Author: Zachary Harper

Young adult cardiac patient shares tips for ‘going it alone’ in the hospital

arrhythmia cardiac therapy dog with heart patient
Zach with Sam the “Pawprints” dog

Zachary Harper, 23, a young adult living with congenital heart disease, receives care at the Boston Children’s Hospital Heart Center.

I was recently admitted to Boston Children’s Hospital. Though I am no stranger to these visits, they are still draining — both physically and mentally.

You see, seven years ago, when I was 16, I went into sudden cardiac arrest at school. After an array of tests, my doctors concluded that a virus had attacked my heart. But five years later, another event led to a new diagnosis: arrhythmogenic right ventricular cardiomyopathy, or ARVC, a rare genetic disease that causes an abnormal heart beat.  Treatment for this disease consists of medication and an Internal Cardiac Defibrillator (ICD).

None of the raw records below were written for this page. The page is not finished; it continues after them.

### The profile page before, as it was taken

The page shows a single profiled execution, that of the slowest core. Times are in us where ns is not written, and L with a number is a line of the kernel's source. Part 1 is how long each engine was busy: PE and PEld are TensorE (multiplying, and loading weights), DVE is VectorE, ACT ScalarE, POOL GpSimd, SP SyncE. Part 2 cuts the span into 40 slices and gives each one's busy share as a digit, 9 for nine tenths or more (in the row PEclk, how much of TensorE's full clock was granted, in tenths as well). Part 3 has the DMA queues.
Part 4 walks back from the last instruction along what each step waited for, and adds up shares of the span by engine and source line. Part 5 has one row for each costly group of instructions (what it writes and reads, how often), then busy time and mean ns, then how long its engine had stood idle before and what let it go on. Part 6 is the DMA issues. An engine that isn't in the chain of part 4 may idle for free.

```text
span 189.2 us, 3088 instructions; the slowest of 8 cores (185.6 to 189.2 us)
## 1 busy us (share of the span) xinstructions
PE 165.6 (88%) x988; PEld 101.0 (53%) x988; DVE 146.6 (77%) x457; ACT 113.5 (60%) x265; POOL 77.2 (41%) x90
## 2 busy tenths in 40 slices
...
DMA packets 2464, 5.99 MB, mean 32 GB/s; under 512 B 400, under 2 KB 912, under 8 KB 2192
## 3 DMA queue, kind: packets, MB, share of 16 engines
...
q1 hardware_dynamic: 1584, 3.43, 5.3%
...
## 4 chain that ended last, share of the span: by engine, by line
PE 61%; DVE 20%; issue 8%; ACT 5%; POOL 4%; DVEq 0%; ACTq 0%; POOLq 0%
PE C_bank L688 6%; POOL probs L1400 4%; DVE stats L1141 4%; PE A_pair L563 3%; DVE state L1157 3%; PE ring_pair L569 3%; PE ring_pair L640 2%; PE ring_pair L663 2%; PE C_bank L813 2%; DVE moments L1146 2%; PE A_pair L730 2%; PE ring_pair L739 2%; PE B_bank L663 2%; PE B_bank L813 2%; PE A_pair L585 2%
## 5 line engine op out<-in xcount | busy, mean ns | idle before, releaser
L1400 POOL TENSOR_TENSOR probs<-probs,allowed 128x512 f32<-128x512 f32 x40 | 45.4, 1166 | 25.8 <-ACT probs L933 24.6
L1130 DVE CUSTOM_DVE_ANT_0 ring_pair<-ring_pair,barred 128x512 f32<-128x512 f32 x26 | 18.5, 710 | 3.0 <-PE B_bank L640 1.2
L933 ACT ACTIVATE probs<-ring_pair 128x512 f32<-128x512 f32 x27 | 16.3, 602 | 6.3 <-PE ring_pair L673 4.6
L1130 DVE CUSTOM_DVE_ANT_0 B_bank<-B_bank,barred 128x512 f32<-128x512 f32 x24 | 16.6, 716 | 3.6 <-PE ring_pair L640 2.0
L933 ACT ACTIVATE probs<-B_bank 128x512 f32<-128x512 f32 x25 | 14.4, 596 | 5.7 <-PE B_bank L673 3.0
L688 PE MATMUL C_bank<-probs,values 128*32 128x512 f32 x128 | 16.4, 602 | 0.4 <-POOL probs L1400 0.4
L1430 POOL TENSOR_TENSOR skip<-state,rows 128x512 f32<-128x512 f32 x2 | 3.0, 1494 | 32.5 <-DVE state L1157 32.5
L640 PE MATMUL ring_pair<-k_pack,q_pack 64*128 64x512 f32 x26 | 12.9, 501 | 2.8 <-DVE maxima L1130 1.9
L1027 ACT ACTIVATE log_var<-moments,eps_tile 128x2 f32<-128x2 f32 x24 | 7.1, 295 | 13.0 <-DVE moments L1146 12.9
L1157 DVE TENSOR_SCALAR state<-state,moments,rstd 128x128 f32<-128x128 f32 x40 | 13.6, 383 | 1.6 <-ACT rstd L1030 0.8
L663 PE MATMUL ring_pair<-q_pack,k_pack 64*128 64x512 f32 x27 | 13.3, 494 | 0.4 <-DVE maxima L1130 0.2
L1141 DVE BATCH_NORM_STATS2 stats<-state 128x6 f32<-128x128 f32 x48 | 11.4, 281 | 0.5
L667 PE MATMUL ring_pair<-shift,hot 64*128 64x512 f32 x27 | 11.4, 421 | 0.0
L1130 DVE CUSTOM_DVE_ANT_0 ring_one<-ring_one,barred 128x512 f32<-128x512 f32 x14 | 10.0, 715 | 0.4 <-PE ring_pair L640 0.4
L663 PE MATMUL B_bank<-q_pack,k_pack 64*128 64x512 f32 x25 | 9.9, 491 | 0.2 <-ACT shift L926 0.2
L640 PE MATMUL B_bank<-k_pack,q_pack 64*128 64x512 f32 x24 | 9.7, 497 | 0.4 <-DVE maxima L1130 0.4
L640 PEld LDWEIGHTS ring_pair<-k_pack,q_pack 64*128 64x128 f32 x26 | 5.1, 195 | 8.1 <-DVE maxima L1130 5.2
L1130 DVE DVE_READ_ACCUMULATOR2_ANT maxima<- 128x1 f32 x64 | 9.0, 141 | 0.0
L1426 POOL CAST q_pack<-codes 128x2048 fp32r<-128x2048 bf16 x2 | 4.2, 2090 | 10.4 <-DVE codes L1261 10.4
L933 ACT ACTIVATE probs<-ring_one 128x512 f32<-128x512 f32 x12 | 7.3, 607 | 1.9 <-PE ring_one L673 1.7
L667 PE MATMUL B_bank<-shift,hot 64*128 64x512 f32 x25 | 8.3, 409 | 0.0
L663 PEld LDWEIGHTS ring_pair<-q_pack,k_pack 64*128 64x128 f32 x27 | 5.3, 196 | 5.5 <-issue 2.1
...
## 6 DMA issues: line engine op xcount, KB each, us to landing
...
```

An ICD is similar to a pacemaker and is implanted in the chest, where it monitors a patient’s heartbeat. When it senses an arrhythmia, the defibrillator sends a precise electrical pulse to the heart to restore normal rhythm.

For two years, I didn’t have any serious problems, but recently I experienced symptoms of cardiac arrest again.  My dad decided we were going to the hospital just to be safe.  While there, my heart started to go into small, slow bursts of ventricular tachycardia. Nothing too fast — it wasn’t to the point where my device had to shock me — but it was enough to really stress a person out!

As I’m now 23 years old, my parents and I felt I could manage being in the hospital alone for what we thought would just be a night or two. But as time went by, it seemed these cardiac events were happening a little too frequently, and my doctors were concerned.  The arrhythmias seemed to happen mostly at night, when I was alone, and that started to take a toll on my anxiety.

Thankfully, I did have a wonderful team of nurses and doctors who were there for my entire stay. This is true for all of my visits to the Heart Center.